As we look to the year ahead and beyond, we remain committed to make disciplined, risk appropriate decisions that will help you reach your financial goals.
(For clients who hold employee stock options, we’ve prepared a separate article explaining why this is a good time to review diversification strategies with your advisor. With recent market strength and anticipated financial market deregulation, which could unlock M&A (mergers and acquisitions) and IPO liquidity events, these proposals may provide an opportunity to start the capital gains clock while AMT thresholds are higher. To read the article, click HERE.)
Market Review
“It Was a Very Good… But now the days are short…”
In the mellifluous tenor of Frank Sinatra, 2024 was on the whole a very good year. But as the days grew short, post-election uncertainties began to weigh on markets, particularly bonds, interest-rate sensitive equities, and international stocks. As the below Benchmark Performance table reveals, there were wide variances in asset class returns, which may be helpful to understanding overall portfolio results ahead of reviews with your advisory team.
Lost in the generally positive headlines is the reality that since September interest rates on the benchmark 10-year Treasury Bond climbed almost a full percentage point to end the year at 4.6%. As a result, the Bloomberg Bond Index dropped 3% in Q4, while eking out a 1.25% return for the year, which impacted balanced portfolio returns.
For stocks, the broadly representative MSCI All Country World Index (ACWI) returned 17.5% in 2024. The increasingly less diversified S&P 500 Index (of which just 7 stocks now comprise 35% of the index), returned 25%. Both indexes dropped 2.4% in December. Without those “Mag-7” stocks, the S&P 500 would have returned just 10% in 2024. (JP Morgan, Q1 2025 Guide to the Markets).
The burgeoning game of catch up for the broader equity markets ran into a wall in December, when Value, Mid Cap, and Small cap stocks gave back about a third of their gains for the year.
Q4 saw a sharp decline in international stocks, as measured by the -7.6% drop in MSCI All World Ex-US Index. The decline was driven by rising rates and, by extension, strength in the US dollar, as well as concerns about the potential impact of tariffs on trade and growth.
New Year’s Resolution: Sobriety?
“Bull-markets are born on pessimism, grow on skepticism, mature on optimism and die on euphoria.”
As we enter a New Year, you will no doubt be barraged with market forecasts for 2025. Does the Q4 deterioration in bonds and the broader stock market signal a correction to come?
One should always be prepared for that possibility, but the reality is that no one knows the course of the market, certainly not Wall Street firms. They are often off the mark and, looking back over 2024, the performance of the bond and stock markets once again humbled prognosticators.
According to Bloomberg, at this time last year the consensus among top Wall Street analysts was for the S&P 500 Index to end the year at about 4800 for a modest gain. The most bullish forecasters expected the S&P 500 to reach 5,200 for a gain of about 9%. Instead, the S&P 500 closed just shy of 5900, with a total return of 25%.

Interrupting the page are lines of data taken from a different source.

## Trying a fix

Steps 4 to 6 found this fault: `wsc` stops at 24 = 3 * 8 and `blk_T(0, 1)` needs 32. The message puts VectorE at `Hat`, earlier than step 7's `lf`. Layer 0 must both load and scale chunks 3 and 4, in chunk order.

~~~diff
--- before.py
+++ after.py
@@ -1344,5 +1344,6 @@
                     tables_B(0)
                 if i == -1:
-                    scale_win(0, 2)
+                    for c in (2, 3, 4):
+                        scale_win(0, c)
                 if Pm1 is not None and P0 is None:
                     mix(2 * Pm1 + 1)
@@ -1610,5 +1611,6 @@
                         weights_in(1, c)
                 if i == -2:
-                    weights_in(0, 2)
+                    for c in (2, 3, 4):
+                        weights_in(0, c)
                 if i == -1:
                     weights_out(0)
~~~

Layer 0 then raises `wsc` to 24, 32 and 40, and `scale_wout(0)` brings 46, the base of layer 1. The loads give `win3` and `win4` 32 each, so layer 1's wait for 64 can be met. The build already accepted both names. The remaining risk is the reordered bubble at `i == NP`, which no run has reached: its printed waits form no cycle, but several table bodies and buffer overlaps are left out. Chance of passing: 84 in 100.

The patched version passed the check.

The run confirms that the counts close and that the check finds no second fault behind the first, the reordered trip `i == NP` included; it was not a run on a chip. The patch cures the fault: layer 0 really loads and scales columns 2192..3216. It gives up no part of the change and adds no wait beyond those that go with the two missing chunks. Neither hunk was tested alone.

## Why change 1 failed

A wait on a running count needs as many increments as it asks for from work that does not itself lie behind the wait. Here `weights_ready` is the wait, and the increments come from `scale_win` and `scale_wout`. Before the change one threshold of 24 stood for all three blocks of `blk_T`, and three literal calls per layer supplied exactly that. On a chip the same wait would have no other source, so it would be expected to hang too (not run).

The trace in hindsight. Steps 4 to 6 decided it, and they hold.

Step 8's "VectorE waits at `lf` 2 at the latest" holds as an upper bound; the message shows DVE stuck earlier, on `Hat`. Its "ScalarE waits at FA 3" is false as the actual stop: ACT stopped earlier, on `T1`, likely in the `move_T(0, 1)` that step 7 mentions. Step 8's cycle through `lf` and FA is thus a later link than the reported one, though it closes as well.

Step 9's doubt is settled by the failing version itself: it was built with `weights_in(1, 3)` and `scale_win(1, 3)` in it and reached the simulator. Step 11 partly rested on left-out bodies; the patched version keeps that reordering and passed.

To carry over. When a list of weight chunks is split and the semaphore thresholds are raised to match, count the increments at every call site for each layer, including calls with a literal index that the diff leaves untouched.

As we observed last year, analysts expected a recession, which did not occur. In 2024, they continued to be surprised by the economy’s resilience. Afraid of being caught behind the curve, each firm incrementally boosted their S&P 500 targets. They essentially “climbed a wall of worry,” as the old saying goes.
This brings to mind a timeless observation by legendary money manager John Templeton on the relationship between investor emotions and market cycle stages, “Bull-markets are born on pessimism, grow on skepticism, mature on optimism and die on euphoria.”

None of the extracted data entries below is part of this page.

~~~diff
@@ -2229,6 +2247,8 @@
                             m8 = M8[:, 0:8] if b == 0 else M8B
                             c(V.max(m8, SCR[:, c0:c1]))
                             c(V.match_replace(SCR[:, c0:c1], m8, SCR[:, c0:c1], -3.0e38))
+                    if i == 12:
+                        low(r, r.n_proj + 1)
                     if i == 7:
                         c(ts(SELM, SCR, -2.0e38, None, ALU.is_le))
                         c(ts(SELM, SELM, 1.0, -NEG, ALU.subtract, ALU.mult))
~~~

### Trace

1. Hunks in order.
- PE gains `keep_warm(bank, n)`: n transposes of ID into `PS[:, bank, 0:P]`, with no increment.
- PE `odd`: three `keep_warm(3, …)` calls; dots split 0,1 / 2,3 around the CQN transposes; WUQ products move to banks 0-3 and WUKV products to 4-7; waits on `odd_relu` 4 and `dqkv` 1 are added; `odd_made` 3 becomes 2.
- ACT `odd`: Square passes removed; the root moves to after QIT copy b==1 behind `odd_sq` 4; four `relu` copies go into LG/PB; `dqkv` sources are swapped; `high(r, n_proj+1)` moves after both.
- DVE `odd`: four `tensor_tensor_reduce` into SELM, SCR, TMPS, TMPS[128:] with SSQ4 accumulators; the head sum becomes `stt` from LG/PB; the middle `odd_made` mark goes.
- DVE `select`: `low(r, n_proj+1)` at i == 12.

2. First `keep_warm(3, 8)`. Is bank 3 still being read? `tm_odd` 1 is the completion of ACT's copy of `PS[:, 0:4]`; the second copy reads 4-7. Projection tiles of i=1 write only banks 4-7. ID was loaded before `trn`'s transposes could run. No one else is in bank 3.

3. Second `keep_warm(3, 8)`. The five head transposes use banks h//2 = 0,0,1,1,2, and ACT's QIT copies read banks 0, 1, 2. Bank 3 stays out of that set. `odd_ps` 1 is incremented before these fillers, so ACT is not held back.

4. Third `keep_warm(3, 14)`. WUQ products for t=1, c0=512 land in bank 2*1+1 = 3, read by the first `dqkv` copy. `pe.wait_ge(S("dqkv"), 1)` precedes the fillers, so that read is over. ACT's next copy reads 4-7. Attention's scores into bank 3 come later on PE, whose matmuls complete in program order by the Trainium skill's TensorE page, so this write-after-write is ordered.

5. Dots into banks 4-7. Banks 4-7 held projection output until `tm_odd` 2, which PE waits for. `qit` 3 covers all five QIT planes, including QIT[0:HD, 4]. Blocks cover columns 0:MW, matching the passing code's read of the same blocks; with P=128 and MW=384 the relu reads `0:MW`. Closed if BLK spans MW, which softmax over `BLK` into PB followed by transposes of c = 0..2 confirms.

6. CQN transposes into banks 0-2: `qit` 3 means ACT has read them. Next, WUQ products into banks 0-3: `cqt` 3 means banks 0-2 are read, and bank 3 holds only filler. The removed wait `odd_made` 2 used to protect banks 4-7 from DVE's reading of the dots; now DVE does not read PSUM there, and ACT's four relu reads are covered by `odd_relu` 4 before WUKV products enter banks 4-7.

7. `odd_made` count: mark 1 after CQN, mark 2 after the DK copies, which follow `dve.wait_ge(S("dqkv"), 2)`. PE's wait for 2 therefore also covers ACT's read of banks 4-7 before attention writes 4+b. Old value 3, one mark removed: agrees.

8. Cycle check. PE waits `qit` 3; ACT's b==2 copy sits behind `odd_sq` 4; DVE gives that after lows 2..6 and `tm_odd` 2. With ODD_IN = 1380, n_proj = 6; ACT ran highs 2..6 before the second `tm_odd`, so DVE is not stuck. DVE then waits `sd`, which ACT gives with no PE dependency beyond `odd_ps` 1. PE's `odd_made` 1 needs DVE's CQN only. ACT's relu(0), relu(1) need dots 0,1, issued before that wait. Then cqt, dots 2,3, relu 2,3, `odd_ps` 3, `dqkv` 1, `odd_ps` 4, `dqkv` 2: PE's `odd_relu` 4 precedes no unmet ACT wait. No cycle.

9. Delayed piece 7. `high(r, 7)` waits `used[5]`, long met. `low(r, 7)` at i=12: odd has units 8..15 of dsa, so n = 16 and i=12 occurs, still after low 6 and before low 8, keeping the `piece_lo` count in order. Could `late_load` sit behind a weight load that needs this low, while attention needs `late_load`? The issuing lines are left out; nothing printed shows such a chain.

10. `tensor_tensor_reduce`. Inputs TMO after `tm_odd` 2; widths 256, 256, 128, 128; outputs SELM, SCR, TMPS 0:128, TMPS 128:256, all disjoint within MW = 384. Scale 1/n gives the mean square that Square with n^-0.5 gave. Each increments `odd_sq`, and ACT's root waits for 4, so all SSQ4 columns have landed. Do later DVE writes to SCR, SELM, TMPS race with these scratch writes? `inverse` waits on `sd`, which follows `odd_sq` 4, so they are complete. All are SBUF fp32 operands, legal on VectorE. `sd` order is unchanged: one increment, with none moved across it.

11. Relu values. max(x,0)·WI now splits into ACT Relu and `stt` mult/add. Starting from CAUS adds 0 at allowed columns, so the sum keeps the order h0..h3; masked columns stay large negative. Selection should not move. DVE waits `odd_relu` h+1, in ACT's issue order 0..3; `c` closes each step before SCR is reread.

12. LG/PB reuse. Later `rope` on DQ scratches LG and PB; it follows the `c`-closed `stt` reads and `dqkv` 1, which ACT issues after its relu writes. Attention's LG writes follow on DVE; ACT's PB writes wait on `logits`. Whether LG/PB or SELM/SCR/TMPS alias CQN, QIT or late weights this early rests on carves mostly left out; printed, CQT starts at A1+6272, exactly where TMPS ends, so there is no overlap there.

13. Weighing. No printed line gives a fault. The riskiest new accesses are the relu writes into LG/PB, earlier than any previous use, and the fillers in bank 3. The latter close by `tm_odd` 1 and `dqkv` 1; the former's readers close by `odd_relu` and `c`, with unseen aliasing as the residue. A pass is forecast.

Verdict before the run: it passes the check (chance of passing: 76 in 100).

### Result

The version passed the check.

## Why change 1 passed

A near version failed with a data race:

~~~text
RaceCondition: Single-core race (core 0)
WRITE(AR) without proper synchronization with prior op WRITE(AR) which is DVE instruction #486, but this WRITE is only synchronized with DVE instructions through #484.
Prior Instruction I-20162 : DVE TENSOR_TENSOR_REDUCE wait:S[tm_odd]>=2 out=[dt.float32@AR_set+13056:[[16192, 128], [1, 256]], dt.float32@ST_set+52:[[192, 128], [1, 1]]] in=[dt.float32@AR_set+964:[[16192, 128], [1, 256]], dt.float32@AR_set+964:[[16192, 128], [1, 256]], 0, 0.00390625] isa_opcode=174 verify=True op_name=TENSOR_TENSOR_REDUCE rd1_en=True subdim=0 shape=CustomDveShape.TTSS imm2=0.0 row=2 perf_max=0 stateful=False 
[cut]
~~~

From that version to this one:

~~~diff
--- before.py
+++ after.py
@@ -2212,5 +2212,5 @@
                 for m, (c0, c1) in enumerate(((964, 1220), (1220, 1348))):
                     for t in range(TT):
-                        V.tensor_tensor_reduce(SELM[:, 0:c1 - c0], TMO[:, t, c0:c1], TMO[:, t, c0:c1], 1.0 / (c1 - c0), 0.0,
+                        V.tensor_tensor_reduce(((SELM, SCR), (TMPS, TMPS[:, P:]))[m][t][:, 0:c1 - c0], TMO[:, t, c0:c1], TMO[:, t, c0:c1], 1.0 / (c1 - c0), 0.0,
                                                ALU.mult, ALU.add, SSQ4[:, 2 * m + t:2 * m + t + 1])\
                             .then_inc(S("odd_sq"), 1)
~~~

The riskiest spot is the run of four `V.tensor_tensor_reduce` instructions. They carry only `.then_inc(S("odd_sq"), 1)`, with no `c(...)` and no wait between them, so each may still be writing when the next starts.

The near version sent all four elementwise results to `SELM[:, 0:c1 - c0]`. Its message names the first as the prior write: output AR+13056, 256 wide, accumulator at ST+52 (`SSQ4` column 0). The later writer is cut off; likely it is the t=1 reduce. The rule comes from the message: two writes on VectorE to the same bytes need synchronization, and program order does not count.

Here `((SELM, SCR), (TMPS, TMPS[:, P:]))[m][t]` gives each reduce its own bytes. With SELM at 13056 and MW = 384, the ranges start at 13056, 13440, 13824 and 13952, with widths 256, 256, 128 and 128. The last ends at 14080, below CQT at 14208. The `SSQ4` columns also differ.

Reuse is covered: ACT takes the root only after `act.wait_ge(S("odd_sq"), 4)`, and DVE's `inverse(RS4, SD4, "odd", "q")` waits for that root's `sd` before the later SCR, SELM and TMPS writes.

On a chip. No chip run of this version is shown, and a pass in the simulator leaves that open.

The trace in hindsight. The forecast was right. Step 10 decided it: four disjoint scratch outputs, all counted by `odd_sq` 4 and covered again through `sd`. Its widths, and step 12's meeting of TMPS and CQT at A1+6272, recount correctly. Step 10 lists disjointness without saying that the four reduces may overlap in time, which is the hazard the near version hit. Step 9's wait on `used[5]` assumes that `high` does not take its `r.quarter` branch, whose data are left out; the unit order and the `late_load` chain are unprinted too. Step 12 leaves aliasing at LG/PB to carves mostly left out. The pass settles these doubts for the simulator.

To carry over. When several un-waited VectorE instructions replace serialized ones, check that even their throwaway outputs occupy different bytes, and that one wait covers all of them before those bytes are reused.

The highest market returns tend to happen when pessimism is widespread and prices are low, as they were in 2022 amid inflation fears. The outlook then was more uncertain, meaning perceived risks were higher, and investors were amply compensated for taking them. In 2024, the market rally gained steam, fed by the gradual capitulation of skeptics.
Where are we today in Templeton’s cycle? Possibly in the “mature on optimism” stage, but one can never be sure, which is exactly the point. Stocks surely could go higher if speculation takes hold and investors throw caution to the wind, like they did in the late 1990s. That could be triggered by optimism around new technologies, anticipated post-election deregulation, and pro-growth fiscal plans.
But, as the actions of Wall Street analysts indicate, bearish sentiment — and caution – is waning on Wall Street, which alone is reason for sober skepticism. Stock valuations are higher – very high by historical standards – and as a result forward fundamental return expectations are lower.
This chart compiled by JP Morgan shows that, since 1999, when valuations have been near today’s levels, the average 1-year return has been just above 0%. And 5-year returns averaged about 5% annually. Not coincidentally, this is about what Fiducient, Lexington’s research consultant, is currently modeling for large-cap US equity returns.
The key takeaway, conveyed by the red line, is that future returns are likely to be lower when prices are higher (and vice versa), which may be counter to how we feel, precisely because of the connection between valuations and confidence.
A more understandable way of looking at the market price/earnings valuation is to calculate it as earnings/price, which provides a simple earnings yield that can be compared to yields available on fixed income and other investments. The current earnings yield for the S&P 500 is 4.65%, on par with the 4.6% yield offered today on lower risk 10-year US Treasury Bonds.
Of course, it is important to understand that earnings are expected to grow and compound over time, which is why stocks have proven to be one of the best hedges against inflation. That’s also why stocks are and should continue to be cornerstone holdings in retirement portfolios.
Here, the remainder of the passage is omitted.